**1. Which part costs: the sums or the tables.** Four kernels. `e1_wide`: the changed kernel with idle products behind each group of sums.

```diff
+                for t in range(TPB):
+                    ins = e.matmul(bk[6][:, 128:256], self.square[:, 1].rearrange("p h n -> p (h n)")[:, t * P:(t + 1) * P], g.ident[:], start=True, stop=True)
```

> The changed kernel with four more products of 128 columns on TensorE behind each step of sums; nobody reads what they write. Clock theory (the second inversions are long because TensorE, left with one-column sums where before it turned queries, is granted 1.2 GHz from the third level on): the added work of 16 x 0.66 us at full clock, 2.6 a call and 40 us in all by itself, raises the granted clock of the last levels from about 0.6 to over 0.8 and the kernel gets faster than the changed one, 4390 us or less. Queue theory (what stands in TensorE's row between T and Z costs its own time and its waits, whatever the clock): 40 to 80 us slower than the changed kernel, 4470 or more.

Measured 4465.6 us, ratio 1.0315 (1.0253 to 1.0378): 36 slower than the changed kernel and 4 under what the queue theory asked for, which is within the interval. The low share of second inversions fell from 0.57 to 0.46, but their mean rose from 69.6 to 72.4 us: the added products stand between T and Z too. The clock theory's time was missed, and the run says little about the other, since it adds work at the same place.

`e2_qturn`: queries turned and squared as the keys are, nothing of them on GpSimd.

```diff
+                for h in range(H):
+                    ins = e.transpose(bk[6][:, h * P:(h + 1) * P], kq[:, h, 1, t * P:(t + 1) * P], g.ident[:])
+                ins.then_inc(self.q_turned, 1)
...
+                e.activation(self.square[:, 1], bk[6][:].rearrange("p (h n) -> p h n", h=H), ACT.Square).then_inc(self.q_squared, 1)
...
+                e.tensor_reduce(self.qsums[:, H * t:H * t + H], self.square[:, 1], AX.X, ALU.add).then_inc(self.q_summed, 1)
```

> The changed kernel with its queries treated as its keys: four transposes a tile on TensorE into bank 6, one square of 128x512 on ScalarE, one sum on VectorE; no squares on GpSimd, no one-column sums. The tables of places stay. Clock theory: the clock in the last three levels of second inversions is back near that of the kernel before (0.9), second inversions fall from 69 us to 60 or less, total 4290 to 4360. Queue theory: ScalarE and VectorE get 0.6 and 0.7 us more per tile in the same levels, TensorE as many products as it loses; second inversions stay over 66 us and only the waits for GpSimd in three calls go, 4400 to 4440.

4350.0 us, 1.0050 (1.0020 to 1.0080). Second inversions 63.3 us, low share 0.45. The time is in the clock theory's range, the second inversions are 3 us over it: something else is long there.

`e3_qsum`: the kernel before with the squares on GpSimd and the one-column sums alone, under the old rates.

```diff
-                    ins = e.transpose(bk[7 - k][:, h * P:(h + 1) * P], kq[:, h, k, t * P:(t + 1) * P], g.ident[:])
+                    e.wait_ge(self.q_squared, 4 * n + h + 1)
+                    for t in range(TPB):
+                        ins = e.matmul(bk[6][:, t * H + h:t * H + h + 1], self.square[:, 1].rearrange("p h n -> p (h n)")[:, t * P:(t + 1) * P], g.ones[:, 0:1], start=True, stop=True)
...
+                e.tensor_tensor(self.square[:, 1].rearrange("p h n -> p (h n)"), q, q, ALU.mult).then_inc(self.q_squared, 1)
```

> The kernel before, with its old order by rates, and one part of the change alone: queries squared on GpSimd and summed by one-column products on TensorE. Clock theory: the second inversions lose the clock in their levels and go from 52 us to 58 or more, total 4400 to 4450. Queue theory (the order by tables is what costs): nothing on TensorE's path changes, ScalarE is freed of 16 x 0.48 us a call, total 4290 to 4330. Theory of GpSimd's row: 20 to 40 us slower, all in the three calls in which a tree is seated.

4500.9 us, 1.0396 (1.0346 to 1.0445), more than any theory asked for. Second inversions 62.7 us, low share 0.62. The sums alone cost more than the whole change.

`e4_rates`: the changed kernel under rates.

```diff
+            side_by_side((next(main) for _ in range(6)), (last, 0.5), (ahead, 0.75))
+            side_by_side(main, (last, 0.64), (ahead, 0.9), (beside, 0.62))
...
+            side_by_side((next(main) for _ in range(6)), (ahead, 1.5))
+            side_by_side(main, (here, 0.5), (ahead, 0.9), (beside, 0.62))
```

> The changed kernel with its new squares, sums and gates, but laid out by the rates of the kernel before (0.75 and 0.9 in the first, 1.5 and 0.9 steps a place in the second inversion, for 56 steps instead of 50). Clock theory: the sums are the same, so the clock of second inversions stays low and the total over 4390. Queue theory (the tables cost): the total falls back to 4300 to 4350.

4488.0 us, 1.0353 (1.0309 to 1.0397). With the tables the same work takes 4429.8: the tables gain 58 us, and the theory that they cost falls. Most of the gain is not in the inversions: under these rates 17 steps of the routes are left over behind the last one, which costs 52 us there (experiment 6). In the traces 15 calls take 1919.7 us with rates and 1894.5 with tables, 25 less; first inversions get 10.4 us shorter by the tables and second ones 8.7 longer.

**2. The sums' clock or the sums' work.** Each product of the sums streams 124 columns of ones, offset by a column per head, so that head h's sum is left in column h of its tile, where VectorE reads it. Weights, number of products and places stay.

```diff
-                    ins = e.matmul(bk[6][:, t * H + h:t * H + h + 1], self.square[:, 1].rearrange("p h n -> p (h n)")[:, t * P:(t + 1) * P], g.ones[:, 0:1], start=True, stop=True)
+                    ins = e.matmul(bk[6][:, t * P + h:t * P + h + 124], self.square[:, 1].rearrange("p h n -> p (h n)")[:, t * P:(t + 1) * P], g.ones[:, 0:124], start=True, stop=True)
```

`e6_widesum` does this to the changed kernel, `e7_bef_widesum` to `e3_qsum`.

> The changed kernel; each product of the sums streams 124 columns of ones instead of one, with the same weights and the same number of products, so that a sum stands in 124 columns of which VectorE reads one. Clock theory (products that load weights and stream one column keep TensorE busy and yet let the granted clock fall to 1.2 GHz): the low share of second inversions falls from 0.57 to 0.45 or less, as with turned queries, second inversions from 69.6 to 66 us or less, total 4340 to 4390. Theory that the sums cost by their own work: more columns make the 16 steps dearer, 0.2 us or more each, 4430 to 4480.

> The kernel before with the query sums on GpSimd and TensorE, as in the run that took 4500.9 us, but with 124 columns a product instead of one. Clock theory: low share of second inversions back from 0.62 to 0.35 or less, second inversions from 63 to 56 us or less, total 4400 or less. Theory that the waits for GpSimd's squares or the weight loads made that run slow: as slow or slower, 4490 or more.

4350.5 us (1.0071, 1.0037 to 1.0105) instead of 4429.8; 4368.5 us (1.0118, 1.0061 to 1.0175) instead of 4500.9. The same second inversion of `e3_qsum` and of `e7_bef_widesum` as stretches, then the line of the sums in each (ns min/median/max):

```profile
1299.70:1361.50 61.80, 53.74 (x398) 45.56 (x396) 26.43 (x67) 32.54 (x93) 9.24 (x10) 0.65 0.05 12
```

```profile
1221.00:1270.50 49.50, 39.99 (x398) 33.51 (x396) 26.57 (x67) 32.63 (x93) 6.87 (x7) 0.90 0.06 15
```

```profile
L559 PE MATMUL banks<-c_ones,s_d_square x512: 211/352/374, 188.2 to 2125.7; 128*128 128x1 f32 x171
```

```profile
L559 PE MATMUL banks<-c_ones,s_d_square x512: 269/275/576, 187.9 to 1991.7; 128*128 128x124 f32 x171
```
---
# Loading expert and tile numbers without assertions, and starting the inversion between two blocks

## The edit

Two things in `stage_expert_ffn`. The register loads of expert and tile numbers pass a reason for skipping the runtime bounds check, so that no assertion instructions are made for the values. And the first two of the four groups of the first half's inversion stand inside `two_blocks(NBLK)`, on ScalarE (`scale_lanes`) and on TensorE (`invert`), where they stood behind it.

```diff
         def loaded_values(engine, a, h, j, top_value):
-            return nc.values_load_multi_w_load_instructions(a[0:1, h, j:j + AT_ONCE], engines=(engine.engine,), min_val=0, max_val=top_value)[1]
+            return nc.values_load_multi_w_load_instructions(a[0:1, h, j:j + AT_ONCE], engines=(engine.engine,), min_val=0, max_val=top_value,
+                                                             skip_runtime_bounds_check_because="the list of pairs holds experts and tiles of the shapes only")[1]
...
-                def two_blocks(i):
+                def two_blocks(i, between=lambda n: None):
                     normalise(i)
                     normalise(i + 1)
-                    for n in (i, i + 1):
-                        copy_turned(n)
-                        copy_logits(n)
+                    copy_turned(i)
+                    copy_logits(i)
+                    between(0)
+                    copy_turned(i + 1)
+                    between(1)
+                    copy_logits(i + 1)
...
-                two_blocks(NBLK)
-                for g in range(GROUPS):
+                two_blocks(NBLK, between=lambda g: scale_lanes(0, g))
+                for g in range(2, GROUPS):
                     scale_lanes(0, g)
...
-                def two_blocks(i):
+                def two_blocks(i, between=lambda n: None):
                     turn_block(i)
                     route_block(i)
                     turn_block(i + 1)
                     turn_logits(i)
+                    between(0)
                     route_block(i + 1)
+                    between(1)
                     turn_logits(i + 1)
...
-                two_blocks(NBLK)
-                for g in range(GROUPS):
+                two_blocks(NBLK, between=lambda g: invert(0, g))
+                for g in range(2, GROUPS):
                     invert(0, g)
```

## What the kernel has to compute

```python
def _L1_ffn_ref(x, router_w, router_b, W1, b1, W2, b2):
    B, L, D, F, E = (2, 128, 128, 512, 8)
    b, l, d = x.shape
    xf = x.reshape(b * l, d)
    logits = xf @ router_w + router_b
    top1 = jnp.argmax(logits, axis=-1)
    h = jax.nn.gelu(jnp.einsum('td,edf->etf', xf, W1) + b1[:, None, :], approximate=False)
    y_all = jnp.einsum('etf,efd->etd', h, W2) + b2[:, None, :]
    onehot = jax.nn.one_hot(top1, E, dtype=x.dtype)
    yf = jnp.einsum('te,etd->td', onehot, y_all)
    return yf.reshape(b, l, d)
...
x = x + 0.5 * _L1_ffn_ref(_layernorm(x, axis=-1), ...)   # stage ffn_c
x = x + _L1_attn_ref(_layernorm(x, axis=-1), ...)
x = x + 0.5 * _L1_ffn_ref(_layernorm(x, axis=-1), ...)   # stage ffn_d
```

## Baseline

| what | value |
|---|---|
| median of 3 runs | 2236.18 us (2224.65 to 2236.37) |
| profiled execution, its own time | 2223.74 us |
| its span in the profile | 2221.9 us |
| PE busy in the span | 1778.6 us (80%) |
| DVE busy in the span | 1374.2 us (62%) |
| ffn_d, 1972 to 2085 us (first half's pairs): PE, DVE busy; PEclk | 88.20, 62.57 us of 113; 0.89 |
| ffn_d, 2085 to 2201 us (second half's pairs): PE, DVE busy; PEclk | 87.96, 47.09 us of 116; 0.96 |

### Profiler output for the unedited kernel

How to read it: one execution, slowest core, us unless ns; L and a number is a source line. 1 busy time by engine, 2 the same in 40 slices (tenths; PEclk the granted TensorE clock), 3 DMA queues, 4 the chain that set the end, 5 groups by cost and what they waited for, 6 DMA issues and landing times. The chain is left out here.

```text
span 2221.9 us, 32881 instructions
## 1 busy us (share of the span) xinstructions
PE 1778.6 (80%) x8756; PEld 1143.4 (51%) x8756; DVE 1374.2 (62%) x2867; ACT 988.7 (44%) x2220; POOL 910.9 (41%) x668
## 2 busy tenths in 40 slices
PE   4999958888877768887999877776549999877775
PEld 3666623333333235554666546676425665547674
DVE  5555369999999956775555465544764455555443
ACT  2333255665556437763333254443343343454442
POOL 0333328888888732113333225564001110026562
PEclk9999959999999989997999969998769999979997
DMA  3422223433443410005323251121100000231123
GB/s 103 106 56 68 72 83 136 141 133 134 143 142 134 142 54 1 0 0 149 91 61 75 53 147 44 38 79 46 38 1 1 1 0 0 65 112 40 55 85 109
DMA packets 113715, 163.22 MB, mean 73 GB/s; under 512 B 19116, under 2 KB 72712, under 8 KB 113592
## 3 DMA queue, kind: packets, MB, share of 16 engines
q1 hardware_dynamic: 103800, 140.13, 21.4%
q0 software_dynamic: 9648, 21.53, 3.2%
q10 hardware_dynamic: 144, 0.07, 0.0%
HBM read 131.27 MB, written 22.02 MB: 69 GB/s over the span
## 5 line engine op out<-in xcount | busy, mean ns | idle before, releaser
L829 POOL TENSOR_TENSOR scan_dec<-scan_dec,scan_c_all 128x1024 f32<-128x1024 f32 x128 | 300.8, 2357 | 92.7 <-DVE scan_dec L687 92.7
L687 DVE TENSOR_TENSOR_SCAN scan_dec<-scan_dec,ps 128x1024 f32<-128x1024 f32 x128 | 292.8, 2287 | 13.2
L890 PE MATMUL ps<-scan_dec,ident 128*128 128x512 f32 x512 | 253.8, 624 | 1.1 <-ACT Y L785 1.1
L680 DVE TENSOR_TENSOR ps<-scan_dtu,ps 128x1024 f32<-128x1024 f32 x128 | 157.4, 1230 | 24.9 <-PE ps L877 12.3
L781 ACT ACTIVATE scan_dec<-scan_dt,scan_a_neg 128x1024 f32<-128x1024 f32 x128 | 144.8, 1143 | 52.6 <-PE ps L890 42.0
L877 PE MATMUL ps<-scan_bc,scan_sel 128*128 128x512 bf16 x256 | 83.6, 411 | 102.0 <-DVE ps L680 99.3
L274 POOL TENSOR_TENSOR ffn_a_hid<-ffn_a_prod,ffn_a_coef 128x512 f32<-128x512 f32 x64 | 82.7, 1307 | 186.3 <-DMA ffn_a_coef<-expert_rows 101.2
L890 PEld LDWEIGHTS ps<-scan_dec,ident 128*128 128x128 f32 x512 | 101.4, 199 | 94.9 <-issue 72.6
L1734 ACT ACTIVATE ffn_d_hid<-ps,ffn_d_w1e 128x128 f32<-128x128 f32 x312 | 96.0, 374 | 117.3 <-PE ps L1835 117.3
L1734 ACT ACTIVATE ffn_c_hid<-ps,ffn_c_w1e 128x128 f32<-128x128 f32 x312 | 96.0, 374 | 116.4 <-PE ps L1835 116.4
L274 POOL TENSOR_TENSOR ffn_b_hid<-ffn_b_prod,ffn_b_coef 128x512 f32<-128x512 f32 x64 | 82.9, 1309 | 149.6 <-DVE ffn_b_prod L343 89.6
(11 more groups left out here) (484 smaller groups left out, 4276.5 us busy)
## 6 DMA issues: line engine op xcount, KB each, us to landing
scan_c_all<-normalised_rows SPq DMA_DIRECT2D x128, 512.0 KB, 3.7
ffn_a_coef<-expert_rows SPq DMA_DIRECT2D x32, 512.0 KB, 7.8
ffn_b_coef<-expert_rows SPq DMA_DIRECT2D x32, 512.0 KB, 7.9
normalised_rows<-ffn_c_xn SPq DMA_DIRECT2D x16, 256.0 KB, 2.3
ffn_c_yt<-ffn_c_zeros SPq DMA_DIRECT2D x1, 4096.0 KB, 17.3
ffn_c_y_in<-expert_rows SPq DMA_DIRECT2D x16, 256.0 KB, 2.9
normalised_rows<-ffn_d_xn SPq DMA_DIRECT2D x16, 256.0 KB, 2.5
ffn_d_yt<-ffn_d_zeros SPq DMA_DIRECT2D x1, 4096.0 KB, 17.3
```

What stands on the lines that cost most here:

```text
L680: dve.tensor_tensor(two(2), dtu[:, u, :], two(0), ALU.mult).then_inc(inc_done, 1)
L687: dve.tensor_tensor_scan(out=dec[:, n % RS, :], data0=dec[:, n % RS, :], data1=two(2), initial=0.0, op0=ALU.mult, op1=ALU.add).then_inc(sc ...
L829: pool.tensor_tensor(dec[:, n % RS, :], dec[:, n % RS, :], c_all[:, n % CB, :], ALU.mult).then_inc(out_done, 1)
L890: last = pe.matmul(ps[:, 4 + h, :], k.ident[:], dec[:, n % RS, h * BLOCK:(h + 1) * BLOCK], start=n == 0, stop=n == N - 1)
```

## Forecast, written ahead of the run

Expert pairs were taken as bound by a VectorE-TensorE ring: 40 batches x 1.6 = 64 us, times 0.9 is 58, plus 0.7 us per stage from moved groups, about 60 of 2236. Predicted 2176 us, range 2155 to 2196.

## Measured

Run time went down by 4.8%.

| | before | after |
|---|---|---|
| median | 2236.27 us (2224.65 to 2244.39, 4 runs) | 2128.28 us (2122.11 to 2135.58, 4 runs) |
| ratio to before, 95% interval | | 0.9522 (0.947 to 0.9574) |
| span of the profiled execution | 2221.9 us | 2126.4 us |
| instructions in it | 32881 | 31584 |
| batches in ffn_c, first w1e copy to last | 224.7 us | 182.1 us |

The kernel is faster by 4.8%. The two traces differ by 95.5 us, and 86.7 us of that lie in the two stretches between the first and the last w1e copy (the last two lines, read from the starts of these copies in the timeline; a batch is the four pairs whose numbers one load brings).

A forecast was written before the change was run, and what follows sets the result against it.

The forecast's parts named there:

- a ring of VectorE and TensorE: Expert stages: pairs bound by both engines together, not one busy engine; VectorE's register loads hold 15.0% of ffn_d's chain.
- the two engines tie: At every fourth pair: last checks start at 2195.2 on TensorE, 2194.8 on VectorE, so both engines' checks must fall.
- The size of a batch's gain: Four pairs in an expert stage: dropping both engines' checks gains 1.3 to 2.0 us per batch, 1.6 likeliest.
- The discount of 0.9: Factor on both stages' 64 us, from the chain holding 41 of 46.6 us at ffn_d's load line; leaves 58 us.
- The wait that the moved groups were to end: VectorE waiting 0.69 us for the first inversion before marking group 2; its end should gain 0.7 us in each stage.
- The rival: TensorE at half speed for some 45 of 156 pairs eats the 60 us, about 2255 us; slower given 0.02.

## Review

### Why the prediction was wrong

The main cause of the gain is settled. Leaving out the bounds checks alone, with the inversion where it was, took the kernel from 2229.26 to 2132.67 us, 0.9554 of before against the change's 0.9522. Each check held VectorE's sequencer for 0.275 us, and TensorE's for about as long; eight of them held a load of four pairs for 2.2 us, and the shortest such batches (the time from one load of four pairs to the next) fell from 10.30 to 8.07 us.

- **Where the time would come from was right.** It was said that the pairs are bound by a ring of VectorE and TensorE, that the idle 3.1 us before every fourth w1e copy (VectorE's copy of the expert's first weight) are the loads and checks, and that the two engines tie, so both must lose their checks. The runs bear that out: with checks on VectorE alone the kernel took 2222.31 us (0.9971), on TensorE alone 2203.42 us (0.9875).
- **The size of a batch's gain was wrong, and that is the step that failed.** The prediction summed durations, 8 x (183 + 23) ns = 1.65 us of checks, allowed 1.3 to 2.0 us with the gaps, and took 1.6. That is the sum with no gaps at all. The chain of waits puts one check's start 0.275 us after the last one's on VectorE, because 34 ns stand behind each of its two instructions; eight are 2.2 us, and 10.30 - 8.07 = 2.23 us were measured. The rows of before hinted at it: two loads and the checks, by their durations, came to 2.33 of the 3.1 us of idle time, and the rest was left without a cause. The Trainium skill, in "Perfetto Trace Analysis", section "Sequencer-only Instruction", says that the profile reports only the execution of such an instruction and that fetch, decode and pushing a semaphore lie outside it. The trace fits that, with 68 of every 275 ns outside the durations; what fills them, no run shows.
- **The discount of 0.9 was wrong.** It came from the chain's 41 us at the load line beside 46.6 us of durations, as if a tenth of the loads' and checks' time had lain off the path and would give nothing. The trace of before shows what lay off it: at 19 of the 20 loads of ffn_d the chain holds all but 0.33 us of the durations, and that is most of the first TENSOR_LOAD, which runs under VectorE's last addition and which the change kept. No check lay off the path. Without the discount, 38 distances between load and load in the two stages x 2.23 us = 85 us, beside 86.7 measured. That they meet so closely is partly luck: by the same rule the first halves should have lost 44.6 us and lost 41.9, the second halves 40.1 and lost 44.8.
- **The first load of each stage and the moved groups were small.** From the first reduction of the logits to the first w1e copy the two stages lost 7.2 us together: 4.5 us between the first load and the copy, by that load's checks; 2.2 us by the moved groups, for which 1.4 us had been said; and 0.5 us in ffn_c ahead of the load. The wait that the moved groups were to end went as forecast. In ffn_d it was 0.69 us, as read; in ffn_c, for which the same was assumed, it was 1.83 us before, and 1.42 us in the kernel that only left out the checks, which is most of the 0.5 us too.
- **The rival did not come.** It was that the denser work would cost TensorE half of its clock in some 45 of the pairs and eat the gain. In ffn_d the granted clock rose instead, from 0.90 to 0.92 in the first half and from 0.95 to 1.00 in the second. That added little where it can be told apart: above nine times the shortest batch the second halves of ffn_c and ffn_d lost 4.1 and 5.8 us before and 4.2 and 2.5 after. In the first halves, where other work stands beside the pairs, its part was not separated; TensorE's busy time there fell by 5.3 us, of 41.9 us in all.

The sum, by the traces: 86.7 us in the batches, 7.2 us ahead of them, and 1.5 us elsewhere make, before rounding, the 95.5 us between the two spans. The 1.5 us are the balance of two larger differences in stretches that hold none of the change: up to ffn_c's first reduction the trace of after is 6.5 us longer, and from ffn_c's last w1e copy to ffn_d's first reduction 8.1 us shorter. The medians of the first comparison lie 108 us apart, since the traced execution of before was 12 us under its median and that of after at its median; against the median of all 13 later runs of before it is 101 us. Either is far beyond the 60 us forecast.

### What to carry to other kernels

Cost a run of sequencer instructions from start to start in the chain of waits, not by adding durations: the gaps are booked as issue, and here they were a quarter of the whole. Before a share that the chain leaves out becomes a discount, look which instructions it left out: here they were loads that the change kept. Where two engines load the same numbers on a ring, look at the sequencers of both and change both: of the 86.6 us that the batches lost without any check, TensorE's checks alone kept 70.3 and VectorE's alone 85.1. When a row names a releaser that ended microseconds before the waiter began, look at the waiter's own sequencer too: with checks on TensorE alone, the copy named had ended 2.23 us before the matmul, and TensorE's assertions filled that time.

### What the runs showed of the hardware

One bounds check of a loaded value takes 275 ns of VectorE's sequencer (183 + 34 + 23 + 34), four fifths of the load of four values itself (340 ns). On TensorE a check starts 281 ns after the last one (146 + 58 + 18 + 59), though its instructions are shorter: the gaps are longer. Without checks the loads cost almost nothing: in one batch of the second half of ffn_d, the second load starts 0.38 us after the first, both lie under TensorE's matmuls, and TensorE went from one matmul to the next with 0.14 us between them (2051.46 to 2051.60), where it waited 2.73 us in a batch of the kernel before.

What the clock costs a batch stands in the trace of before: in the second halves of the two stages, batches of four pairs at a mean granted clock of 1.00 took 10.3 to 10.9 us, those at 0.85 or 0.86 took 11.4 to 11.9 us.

▸ Action item:
Reproducing the whole listing above is not the task. Copy exactly only the lines from the one with "group of sums." to the one with "Measured 4465.6 us, ratio", both kept.

▸ Task result:
**1. Which part costs: the sums or the tables.** Four kernels. `e1_wide`: the changed kernel with idle products behind each group of sums.

```diff
+                for t in range(TPB):
+                    ins = e.matmul(bk[6][:, 128:256], self.square[:, 1].rearrange("p h n -> p (h n)")[:, t * P:(t + 1) * P], g.ident[:], start=True, stop=True)
```

> The changed kernel with four more products of 128 columns on TensorE behind each step of sums; nobody reads what they write. Clock theory (the second inversions are long because TensorE, left with one-column sums where before it turned queries, is granted 1.2 GHz from the third level on): the added work of 16 x 0.66 us at full clock, 2.6 a call and 40 us in all by itself, raises the granted clock of the last levels from about 0.6 to over 0.8 and the kernel gets faster than the changed one, 4390 us or less. Queue theory (what stands in TensorE's row between T and Z costs its own time and its waits, whatever the clock): 40 to 80 us slower than the changed kernel, 4470 or more.

Measured 4465.6 us, ratio 1.0315 (1.0253 to 1.0378): 36 slower than the changed kernel and 4 under what the queue theory asked for, which is within the interval. The low share of second inversions fell from 0.57 to 0.46, but their mean rose from 69.6 to 72.4 us: the added products stand between T and Z too. The clock theory's time was missed, and the run says little about the other, since it adds work at the same place.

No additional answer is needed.